Therefore, the Federal Reserve, with the help of the Treasury Department, has begun to exit!

One could argue that these reserves are coming out of the banking system willingly. That is, the big concern associated with the “Great Undoing” is that the Fed would take reserves out of the banking system that the commercial banks really wanted to “hang onto.” If this were to take place we might get a replay of the 1937 actions of the Federal Reserve when it took excess reserves out of the banking system that the banks wanted to hold onto which resulted in the contraction of bank lending contributing to the 1937-38 depression.

Removing reserves in this way, with the help of the Treasury, might be a benign way to begin the “undoing” which can then be followed up by more traditional central bank operations using repurchase agreements and outright sales of securities. Also, it takes pressure off the Fed in that open market operations could just focus on the Fed’s holdings of U. S. Treasury securities leaving the Fed’s portfolio of mortgage-backed securities and Federal Agency securities free to just decline by attrition. The Fed has only about $777 billion in Treasury securities in its portfolio and, depending upon how much it needs to reduce the excess reserves in the banking system, would probably not want to be forced to use other other parts of its portfolio in removing these reserves.

So, we observe another financial innovation on the part of the government. Niall Ferguson has argued that, historically, governments have been the biggest innovator when it comes to finance. The reason? Governments have been the largest issuers of debt and have had to be very creative in finding new ways to place debt and to manage debt. Certainly in the last fifty years, governments have shown themselves very adept at coming up with new ways to spend money…and to finance this spending.

Friday, April 16, 2010

The Plight of Consumers

The “consumer” is spending. Retail sales jumped 1.6% in March led by auto sales, clothing and furniture. "There's a growing risk that we're underestimating the strength of the recovery," said Stephen Stanley, chief economist at Pierpont Securities, noting that deep recessions tend to be followed by steeper recoveries. "If the economy pops, it's going to be faster than anyone is forecasting." (From Thursday’s Wall Street Journal article “Evidence Mounts of Strong Recovery,” http://online.wsj.com/article/SB20001424052702304798204575183683432202678.html#mod=todays_us_page_one.)
The only reason I can give for this spending growth is that with interest rates being so low, some consumers just don’t want to hold onto financial assets. They would rather be spending their funds than keeping them in banks or other financial institutions earning practically nothing on their savings.

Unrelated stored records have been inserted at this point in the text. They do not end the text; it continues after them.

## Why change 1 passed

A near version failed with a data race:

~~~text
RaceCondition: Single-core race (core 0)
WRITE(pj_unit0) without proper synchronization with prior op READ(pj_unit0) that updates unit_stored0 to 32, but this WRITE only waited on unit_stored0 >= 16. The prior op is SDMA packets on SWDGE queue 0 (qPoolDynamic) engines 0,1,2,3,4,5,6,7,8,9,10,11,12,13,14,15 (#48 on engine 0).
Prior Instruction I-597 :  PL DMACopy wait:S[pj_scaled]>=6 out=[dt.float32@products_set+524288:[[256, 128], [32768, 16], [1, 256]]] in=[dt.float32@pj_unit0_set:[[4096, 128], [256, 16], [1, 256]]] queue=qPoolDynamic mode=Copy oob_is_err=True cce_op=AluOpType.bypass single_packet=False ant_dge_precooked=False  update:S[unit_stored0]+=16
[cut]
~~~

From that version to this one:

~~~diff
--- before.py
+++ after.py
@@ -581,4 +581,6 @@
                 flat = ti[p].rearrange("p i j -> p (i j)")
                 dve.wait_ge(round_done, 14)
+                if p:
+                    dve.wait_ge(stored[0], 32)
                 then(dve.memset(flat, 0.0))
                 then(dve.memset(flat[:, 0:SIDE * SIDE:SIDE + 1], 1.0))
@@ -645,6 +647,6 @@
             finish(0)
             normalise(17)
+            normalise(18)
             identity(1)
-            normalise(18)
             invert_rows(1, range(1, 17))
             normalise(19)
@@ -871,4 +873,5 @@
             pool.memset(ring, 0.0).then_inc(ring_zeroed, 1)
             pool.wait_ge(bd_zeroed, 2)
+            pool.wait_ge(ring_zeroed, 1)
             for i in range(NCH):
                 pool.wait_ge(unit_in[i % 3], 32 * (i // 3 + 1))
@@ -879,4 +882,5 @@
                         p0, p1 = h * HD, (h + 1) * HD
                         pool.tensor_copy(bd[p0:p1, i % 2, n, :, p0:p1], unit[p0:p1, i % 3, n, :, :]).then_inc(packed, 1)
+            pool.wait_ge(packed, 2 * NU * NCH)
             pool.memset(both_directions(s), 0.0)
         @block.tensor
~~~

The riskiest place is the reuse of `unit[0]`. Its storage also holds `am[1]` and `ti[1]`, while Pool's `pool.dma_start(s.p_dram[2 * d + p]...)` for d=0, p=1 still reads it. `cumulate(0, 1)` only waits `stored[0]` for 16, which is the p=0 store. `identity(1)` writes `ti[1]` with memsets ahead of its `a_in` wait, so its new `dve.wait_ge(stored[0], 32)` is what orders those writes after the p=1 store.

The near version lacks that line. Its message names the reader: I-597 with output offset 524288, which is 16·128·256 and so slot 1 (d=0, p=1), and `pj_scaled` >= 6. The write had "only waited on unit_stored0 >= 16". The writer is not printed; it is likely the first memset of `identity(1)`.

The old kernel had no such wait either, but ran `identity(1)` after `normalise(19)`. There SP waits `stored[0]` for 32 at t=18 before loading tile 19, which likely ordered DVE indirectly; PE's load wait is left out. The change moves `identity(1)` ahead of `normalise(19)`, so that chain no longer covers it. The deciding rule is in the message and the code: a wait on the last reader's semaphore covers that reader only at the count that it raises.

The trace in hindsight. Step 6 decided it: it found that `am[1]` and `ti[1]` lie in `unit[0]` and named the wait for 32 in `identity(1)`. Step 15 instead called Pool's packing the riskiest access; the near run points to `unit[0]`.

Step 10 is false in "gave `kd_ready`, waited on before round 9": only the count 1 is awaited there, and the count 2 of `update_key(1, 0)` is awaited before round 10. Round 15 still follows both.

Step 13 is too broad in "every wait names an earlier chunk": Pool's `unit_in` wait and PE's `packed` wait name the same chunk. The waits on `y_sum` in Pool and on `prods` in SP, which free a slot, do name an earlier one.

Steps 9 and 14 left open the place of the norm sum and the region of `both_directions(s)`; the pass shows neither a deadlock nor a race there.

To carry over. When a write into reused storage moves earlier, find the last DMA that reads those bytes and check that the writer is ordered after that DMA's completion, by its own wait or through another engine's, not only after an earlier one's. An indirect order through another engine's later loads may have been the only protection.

For sure, the consumer is not borrowing. Total consumer loans are down: according to the Federal Reserve, they declined by 4.4% in 2009. Total consumer loans are down, year-over-year, for the first quarter of 2010.

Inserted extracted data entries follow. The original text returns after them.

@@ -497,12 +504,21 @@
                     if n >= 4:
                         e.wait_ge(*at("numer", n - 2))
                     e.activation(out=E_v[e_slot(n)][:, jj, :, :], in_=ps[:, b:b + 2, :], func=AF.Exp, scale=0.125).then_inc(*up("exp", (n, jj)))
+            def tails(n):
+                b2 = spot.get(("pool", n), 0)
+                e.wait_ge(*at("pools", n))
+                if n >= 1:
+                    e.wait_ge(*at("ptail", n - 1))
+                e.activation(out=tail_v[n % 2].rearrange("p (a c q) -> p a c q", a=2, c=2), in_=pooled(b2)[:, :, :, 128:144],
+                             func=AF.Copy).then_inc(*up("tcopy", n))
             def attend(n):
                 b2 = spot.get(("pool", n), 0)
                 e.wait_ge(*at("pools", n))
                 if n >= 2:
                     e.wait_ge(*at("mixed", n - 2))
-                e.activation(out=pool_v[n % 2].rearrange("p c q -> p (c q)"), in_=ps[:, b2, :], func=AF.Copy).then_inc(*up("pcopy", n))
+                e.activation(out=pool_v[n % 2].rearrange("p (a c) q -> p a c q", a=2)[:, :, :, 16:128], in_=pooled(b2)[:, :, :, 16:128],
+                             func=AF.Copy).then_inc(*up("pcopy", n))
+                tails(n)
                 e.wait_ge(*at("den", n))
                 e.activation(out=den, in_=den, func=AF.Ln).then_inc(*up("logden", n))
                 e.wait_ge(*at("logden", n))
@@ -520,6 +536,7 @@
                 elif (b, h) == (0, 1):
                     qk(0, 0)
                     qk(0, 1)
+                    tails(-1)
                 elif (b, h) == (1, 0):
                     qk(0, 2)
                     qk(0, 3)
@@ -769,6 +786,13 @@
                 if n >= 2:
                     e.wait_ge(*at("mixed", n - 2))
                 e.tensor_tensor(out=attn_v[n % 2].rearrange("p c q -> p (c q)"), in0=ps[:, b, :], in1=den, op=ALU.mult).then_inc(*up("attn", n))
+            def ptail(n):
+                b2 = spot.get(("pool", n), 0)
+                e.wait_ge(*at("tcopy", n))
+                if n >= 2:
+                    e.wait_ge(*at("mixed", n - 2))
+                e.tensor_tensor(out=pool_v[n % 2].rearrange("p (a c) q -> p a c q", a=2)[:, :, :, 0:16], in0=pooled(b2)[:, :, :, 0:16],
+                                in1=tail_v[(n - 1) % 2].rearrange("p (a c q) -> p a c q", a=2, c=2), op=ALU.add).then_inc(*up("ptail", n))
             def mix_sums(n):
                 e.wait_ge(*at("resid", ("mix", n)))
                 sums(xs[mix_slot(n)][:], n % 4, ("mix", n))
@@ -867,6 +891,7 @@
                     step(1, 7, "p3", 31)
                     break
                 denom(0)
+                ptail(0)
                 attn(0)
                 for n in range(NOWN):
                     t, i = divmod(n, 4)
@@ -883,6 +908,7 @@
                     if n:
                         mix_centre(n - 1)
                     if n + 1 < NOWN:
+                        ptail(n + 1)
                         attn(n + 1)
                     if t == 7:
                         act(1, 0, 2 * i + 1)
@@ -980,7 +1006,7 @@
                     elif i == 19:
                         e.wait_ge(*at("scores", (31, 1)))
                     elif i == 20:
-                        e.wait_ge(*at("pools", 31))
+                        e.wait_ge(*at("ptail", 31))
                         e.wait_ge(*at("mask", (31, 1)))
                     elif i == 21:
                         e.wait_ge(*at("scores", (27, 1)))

To keep up their spending, consumers are drawing on their accumulated wealth by reducing the funds they hold in time accounts at financial institutions, retail money funds, and institutional money funds. Again, according to Federal Reserve statistics, small-denomination time deposits at financial institutions are down by more than 22%, year-over-year, in March 2010. Retail money funds are down by over 27% in that same time period and institutional money funds have fallen by more than 19%. (Also see this article in the Wall Street Journal “Money Funds Decline Anew”:


We can track these declines in the non-M1 component of the M2 measure of the money stock.
Although the savings deposit total of the non-M1 component of M2 has increased by 13% year-over-year in March, all non-M1 M2 is showing a negative year-over-year rate of growth.

These funds are going into demand deposits at commercial banks and other checkable deposits at financial institutions. These are increasing, year-over-year, at a 14% and 20% rate, respectively.

Consumers are seriously moving their assets into transactions accounts as opposed to interest earning uses. The interest rates are just too low on these latter items to be attractive.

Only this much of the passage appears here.